The first time Bender said that was when she had decided to take classes at the local community college. She had learned to point and shoot a high-powered camera. She only needed a few more courses to build confidence and then start taking on clients. She photographed the outdoors very well. She mostly liked catching people with interesting faces in candid moments. She took trips into the city and out to the country to catch people living life, unaware. But Bender felt that Ramsey, being only a first grader, needed her at home for support. She had argued with him, and Bender had said, “I always win.”

He never laid a finger on her. He didn’t have to.

“Good grief, Bender. I’ll call Sherry. Will you pull over and let me get some coffee? It’s still early.”

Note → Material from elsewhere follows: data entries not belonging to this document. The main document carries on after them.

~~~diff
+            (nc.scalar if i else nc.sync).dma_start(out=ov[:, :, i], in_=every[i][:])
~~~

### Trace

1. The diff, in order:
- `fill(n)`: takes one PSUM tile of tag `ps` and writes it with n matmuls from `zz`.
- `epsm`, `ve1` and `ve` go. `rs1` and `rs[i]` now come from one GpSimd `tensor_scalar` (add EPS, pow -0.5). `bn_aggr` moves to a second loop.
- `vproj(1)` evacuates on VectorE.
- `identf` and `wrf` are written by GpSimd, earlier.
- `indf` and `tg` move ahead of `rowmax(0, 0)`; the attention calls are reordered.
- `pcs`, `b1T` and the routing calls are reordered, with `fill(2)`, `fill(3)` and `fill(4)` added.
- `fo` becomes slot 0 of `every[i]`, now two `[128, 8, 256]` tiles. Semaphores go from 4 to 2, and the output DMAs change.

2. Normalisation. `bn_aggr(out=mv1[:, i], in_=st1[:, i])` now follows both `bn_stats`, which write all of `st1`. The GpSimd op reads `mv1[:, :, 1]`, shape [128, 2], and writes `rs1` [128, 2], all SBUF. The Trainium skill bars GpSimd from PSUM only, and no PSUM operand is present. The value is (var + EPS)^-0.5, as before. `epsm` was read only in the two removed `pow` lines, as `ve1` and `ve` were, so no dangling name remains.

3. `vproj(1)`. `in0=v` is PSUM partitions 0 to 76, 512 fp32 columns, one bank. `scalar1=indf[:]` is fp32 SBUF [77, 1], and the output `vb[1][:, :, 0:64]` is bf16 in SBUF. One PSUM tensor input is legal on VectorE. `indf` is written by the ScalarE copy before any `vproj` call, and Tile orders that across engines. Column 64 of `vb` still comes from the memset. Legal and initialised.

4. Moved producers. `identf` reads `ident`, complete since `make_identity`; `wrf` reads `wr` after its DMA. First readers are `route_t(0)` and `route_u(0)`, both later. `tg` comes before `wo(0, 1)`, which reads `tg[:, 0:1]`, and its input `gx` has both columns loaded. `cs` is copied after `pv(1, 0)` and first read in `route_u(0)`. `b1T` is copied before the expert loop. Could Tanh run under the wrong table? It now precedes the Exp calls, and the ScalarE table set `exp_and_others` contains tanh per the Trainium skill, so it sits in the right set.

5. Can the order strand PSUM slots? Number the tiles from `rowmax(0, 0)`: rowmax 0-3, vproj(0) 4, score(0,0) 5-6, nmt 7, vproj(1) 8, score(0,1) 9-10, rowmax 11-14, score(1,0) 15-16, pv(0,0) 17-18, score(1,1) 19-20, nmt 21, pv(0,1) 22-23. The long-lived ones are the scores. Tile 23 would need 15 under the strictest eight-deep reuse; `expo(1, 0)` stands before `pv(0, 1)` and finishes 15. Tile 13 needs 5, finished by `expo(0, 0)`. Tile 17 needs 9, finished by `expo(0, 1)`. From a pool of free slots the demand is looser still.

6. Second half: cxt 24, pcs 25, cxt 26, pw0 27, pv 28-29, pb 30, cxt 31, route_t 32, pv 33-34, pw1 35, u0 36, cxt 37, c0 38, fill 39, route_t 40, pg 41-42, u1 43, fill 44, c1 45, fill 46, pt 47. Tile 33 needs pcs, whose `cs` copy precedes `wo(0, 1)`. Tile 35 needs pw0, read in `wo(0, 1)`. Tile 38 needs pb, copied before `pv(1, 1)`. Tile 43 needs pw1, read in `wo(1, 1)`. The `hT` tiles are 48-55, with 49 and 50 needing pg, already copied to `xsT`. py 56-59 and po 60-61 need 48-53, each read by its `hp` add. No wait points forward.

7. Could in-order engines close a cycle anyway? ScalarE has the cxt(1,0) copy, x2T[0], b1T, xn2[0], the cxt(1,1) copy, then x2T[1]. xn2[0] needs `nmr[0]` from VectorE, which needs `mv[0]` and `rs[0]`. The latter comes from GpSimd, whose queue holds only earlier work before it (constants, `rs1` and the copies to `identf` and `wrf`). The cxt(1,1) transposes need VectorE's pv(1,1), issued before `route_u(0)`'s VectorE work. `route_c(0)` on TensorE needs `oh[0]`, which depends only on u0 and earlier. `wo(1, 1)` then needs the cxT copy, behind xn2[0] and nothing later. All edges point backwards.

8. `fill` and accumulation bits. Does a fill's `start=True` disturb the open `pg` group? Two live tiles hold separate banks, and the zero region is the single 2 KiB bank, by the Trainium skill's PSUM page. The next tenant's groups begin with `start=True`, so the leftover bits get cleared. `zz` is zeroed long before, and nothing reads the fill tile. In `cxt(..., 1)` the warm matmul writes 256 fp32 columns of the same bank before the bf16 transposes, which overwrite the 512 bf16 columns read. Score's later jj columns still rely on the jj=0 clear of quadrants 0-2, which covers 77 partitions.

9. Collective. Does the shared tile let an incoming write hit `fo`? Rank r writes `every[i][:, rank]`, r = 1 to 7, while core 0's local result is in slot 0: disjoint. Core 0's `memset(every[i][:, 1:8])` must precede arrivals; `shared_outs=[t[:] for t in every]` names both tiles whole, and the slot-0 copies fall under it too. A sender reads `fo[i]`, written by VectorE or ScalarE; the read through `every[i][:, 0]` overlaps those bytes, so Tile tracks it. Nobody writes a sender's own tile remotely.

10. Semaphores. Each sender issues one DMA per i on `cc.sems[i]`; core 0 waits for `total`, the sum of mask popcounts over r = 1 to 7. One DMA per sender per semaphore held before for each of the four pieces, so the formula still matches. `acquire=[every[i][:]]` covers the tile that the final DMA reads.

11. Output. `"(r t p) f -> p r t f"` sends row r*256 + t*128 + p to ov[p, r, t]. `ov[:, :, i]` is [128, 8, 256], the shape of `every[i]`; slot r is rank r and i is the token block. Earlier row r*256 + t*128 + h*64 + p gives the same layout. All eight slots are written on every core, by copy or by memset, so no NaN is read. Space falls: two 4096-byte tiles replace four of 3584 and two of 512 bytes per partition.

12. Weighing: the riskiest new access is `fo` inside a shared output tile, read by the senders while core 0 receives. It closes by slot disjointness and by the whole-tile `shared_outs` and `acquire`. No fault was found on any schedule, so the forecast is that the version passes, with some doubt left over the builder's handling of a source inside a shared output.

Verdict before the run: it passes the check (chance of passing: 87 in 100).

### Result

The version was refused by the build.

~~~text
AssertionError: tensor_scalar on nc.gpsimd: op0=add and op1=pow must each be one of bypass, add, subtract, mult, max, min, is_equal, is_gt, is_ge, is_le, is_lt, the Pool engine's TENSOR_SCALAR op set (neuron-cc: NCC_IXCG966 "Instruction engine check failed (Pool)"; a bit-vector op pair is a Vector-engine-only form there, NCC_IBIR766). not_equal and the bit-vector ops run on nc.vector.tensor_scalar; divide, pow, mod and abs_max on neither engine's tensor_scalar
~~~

When Bender took the next exit and pulled into the parking lot of a convenience store, he handed her a five dollar bill. “Get some crackers for Eddie and sunflower seeds for me.” His phone rang; another plastic surgeon calling. The news of Bender’s cancer spread through the hospital system like a national emergency.

Saphora visited the coffee center to the right of the checkout stand. She waited her turn behind a truck driver. He talked to a friend through an earphone. He had driven all the way from Houston and was on his way to Charleston with a load of food for a pizza chain. She experienced a strange envy for his freedom. He passed Saphora and then, surprised to find her standing so close, excused himself.

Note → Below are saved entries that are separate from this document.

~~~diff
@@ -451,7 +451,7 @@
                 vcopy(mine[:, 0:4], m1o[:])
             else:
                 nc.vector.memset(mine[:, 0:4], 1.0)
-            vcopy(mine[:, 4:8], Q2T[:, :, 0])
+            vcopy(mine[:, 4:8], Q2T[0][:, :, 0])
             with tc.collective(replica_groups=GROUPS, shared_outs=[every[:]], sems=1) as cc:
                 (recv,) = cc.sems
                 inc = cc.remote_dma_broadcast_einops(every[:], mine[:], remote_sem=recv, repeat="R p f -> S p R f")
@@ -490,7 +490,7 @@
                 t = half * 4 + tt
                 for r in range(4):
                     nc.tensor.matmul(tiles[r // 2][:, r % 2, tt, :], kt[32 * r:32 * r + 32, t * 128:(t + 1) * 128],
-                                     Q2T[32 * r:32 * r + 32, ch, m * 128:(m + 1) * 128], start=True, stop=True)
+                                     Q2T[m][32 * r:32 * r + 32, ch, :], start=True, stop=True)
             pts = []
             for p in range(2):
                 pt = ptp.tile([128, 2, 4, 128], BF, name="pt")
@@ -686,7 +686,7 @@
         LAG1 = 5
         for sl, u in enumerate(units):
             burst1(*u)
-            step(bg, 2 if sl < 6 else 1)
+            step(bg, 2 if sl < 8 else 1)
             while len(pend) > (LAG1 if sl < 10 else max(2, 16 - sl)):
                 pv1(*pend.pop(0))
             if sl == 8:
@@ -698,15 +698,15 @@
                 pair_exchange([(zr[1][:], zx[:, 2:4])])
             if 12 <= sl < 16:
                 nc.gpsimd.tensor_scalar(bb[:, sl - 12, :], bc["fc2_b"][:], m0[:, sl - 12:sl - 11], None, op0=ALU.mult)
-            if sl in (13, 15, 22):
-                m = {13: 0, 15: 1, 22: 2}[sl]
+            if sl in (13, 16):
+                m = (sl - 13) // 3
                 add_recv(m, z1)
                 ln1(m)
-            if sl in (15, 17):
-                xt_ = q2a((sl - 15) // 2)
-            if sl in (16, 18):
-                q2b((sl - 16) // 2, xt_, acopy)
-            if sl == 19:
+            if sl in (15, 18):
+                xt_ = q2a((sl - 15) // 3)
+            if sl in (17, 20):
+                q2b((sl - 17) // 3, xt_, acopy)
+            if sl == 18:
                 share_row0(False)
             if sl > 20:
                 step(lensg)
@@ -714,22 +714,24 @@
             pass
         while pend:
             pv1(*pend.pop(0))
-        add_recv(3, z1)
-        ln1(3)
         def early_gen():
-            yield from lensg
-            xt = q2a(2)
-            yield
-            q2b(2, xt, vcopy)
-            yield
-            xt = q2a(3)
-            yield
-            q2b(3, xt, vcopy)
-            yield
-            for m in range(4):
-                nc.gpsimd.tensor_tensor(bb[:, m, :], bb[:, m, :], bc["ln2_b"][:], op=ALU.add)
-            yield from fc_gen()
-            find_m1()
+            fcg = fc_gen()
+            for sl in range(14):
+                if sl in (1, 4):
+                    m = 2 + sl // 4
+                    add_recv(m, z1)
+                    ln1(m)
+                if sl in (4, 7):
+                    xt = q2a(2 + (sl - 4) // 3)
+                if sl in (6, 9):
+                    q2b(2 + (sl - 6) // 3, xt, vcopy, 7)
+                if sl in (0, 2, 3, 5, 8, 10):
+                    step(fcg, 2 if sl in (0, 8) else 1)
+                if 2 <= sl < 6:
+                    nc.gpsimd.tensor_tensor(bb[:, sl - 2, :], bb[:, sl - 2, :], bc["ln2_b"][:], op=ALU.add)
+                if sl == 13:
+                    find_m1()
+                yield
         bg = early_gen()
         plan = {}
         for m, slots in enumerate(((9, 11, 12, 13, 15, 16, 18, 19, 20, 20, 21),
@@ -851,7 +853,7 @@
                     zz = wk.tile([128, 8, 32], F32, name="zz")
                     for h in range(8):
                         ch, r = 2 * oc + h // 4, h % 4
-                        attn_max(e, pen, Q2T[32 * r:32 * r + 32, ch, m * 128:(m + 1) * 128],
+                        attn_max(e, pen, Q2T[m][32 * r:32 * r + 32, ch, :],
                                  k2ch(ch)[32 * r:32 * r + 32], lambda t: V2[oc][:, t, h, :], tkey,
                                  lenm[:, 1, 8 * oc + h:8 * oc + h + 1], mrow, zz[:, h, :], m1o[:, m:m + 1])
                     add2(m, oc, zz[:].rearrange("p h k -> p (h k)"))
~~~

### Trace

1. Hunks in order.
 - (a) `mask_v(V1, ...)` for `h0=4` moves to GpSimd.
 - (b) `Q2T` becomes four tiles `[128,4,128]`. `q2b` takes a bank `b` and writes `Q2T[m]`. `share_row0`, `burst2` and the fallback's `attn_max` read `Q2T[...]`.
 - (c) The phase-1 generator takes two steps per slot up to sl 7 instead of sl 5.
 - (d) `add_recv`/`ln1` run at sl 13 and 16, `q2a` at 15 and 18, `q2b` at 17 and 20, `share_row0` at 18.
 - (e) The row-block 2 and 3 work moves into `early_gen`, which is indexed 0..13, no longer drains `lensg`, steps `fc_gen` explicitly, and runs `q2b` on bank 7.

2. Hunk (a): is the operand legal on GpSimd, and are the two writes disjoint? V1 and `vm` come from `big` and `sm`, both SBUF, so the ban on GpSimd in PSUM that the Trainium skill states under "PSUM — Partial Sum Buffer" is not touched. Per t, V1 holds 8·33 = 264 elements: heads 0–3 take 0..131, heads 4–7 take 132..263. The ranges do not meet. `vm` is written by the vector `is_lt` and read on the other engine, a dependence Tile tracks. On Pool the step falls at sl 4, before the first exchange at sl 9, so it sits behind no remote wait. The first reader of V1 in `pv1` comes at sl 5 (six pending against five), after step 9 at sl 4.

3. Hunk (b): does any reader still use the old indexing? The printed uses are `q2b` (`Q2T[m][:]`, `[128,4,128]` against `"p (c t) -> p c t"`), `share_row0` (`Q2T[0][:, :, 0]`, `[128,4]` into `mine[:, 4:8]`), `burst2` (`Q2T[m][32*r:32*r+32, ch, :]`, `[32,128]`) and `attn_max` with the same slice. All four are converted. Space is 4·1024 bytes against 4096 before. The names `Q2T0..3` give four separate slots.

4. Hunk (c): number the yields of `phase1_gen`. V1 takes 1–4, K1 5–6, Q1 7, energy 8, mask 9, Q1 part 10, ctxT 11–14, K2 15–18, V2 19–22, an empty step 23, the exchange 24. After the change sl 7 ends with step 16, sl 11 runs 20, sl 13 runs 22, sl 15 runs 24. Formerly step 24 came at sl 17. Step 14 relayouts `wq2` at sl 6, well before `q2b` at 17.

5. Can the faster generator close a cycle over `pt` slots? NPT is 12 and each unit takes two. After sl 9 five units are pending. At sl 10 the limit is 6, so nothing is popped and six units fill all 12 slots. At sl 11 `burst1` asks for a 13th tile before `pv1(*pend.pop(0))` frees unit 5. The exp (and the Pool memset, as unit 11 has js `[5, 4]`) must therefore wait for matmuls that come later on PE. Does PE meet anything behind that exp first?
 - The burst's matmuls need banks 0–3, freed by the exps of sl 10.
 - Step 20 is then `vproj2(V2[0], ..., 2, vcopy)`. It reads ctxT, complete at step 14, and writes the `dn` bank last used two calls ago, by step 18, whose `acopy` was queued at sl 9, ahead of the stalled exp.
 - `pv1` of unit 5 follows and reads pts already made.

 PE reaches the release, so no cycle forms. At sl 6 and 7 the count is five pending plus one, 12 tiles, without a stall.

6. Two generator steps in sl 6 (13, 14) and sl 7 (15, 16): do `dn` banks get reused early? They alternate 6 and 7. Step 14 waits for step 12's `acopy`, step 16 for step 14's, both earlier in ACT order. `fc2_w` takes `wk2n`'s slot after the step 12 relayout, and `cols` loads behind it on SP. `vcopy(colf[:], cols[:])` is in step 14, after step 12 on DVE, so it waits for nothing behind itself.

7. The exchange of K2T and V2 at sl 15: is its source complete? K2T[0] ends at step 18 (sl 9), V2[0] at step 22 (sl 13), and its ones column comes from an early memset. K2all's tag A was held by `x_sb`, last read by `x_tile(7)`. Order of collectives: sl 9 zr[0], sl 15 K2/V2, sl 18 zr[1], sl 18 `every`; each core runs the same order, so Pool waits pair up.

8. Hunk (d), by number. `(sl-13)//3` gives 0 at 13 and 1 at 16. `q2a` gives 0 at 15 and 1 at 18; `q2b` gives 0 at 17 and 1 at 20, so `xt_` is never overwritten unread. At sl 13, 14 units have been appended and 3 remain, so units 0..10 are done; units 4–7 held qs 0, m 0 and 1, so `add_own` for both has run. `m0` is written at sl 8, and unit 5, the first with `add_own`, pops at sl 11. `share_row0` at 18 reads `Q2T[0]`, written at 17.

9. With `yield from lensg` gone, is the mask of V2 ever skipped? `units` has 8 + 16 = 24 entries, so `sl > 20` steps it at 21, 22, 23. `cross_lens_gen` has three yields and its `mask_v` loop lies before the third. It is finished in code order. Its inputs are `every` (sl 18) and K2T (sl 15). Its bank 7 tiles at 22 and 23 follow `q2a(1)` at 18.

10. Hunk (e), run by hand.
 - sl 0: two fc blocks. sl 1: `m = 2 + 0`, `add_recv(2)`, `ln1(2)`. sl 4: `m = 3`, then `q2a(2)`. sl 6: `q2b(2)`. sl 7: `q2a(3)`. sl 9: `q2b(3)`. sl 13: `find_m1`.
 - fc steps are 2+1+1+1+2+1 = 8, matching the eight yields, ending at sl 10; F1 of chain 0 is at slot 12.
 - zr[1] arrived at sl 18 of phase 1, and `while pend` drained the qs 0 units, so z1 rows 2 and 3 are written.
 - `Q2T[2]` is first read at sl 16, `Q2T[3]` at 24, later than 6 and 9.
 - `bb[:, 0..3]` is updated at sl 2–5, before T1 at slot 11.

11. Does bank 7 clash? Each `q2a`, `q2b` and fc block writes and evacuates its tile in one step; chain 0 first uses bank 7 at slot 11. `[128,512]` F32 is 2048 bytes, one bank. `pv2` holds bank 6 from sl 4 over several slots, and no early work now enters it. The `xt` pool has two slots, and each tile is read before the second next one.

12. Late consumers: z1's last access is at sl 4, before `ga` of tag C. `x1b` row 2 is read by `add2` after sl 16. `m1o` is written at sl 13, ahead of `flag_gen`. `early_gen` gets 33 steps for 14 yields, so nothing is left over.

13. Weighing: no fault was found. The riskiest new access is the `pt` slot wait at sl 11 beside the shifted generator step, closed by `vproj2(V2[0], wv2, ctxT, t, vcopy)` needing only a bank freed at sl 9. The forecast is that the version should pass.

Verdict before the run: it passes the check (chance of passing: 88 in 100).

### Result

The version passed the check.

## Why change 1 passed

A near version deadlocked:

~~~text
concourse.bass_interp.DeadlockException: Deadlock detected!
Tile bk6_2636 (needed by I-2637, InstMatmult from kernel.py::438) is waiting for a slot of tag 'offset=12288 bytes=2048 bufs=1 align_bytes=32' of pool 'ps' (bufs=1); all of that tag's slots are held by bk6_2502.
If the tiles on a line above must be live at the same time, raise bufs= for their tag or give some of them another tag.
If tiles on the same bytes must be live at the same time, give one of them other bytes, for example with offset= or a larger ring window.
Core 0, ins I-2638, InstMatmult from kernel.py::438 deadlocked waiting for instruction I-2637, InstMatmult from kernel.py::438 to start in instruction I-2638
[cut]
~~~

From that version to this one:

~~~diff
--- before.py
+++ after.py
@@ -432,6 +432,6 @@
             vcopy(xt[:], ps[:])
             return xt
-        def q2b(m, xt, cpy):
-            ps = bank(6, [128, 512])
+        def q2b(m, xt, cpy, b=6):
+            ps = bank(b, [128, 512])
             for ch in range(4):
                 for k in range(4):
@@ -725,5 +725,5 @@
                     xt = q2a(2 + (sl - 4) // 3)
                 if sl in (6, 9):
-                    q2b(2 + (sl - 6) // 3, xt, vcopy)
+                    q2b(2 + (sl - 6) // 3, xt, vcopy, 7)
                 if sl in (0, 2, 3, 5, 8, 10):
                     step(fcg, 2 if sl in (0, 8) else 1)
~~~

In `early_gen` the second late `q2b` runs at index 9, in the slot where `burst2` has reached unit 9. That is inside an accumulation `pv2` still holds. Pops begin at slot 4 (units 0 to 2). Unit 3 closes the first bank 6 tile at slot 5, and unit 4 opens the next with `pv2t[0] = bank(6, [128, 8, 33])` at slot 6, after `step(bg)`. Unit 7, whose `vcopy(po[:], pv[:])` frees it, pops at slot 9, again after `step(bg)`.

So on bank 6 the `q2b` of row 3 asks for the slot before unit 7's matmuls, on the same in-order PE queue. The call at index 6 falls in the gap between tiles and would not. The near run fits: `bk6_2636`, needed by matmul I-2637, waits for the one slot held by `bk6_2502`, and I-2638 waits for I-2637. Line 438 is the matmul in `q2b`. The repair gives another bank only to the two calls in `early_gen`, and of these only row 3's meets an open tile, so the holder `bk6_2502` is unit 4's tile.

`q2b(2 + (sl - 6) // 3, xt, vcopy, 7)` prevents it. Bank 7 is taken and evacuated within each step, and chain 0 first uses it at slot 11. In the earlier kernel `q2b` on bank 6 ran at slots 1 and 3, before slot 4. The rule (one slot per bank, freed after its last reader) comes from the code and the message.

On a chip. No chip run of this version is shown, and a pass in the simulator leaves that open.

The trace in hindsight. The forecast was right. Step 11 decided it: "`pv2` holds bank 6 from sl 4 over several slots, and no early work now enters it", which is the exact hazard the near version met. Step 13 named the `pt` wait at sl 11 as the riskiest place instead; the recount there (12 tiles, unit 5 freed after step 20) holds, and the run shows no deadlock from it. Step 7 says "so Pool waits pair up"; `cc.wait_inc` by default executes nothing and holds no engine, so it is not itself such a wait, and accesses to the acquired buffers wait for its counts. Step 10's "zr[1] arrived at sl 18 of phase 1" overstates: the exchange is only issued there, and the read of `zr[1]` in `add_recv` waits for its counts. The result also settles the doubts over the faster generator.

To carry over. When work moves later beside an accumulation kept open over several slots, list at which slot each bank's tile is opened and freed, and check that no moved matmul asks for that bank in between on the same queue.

“May I ask you something?” she said to him.

“Sure, go ahead,” he said.

“What’s it like traveling up and down the highway, being in a different city every night?”

“Like a gypsy.”

“Is it lonely?”

“I’m not allowed to take on riders.”

“I didn’t ask that.” At least, she did not mean to ask that.

He looked around as if someone might hear and then said, “I’d take you, doll, that’s for certain.”

Saphora could smell the faint whiff of man sweat that infuses cotton shirts when slept in. “I was curious about living like a gypsy, that’s all. If you’re finished pouring your coffee, I should get on with getting some for my husband.” She had not meant she would jump in a truck with him and leave. Men had funny ideas about women, and they were all wrong.